Report how many lines in the data include the string "block", and add nothing else.
- - - - -
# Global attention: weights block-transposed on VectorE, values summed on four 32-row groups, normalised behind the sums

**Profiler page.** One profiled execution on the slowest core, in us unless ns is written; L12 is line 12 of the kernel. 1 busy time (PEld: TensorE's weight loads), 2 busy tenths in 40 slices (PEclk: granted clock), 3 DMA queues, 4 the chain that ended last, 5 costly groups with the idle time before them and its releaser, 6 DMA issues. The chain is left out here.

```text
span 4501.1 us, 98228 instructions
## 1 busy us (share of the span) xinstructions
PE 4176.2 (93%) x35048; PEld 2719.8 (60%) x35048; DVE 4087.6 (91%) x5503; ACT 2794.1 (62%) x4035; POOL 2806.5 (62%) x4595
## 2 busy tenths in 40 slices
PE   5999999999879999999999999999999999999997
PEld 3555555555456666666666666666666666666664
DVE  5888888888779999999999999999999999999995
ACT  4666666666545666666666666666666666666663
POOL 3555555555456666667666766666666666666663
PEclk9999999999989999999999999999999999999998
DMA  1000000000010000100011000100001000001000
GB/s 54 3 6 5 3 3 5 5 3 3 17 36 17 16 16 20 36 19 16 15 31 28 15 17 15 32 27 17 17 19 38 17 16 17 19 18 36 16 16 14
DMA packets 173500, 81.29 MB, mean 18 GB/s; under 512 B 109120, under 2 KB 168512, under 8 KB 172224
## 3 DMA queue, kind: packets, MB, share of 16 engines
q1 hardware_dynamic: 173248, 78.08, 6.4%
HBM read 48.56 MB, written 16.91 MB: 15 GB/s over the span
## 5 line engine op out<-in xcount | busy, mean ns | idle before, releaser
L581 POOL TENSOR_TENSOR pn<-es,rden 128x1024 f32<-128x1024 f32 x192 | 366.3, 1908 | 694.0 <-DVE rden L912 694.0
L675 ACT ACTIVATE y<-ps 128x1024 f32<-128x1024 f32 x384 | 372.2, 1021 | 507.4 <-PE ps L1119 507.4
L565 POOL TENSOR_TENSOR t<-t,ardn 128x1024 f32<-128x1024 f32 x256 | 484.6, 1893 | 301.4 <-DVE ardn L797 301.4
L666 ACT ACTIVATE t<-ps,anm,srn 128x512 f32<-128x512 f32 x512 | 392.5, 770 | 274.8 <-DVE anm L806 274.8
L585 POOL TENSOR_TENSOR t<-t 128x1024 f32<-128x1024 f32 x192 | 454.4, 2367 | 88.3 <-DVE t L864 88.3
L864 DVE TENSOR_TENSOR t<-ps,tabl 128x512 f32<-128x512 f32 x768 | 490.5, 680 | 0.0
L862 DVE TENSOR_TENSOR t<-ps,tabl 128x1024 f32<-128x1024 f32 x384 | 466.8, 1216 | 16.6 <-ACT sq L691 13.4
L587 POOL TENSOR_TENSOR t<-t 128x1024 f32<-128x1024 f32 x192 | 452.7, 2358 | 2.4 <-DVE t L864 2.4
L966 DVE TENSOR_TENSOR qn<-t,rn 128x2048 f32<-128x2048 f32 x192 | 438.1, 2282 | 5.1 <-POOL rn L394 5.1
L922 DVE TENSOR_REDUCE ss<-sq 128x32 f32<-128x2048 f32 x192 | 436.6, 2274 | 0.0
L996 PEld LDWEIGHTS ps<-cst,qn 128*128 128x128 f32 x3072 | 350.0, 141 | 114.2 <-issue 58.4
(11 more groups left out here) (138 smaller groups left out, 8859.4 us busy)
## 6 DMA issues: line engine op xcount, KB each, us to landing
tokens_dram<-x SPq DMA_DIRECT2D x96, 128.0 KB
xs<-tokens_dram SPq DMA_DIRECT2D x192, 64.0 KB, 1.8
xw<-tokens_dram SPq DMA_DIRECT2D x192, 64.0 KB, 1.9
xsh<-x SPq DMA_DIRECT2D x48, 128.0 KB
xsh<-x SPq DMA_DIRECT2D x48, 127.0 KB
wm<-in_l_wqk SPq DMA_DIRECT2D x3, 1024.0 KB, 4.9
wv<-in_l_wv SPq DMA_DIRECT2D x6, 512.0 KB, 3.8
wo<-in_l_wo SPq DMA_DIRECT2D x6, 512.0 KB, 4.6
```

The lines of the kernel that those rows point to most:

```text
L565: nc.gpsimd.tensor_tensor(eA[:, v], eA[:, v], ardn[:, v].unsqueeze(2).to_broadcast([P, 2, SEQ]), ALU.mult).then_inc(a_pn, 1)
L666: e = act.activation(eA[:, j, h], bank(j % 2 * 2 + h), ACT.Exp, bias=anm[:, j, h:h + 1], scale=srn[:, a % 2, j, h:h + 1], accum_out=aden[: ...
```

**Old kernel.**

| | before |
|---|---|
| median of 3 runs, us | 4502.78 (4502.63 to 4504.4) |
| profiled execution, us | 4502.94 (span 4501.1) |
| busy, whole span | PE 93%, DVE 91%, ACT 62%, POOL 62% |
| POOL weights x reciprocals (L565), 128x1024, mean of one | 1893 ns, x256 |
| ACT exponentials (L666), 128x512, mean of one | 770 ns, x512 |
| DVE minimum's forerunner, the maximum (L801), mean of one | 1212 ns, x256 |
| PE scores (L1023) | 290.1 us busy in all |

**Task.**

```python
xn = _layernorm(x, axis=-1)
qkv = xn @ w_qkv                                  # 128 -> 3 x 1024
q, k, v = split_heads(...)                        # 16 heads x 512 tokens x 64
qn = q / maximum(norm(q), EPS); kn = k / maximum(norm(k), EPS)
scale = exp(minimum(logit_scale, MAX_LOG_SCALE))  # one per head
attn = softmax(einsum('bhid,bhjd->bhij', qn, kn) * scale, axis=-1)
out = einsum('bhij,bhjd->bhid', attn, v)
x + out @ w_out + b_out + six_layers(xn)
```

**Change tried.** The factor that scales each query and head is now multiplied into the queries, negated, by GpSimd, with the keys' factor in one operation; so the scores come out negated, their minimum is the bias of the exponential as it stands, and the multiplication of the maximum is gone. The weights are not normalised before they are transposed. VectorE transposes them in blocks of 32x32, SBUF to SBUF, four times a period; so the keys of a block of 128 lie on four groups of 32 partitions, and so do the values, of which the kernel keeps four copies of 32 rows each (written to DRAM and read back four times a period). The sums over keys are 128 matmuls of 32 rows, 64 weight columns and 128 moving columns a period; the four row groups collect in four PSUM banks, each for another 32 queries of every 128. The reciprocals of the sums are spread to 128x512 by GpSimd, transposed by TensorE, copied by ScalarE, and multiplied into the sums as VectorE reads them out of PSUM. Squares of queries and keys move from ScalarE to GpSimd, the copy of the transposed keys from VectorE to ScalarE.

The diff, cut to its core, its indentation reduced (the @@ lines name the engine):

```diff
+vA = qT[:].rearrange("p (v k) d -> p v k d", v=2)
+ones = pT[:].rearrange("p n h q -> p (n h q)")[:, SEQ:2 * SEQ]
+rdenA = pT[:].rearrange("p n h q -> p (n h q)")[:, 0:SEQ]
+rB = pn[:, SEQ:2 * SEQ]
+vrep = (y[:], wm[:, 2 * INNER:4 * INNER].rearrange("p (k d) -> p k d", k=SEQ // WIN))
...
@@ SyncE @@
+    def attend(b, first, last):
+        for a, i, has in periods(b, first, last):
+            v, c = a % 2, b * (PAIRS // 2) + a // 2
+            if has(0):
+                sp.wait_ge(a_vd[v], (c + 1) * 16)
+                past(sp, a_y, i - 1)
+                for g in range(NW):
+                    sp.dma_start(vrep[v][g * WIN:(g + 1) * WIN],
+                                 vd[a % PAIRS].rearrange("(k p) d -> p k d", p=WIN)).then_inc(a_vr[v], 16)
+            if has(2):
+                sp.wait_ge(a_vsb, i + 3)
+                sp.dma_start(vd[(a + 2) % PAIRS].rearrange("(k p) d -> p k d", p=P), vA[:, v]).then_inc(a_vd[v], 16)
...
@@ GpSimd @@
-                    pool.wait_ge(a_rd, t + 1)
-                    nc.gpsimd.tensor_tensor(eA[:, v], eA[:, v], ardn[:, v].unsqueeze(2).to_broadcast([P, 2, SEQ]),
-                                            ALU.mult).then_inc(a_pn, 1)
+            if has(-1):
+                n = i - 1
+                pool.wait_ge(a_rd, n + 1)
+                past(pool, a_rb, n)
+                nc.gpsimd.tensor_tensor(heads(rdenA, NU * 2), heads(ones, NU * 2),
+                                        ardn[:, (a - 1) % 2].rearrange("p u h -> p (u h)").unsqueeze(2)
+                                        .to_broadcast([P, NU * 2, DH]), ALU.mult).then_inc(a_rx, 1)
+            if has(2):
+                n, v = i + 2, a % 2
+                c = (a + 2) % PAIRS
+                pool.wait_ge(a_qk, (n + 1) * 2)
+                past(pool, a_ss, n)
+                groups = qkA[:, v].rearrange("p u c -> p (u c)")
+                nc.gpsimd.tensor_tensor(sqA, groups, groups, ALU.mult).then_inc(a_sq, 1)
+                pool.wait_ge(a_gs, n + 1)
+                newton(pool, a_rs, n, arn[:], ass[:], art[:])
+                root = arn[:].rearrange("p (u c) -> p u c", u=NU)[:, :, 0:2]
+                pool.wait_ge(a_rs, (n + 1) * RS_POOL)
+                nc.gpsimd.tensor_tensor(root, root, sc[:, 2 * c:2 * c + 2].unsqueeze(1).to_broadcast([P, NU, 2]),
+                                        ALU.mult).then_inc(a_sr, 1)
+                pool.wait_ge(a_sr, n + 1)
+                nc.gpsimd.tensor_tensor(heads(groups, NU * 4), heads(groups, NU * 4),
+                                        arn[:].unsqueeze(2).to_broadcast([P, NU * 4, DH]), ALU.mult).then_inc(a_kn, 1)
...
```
- - - - -
Exercise solution - 2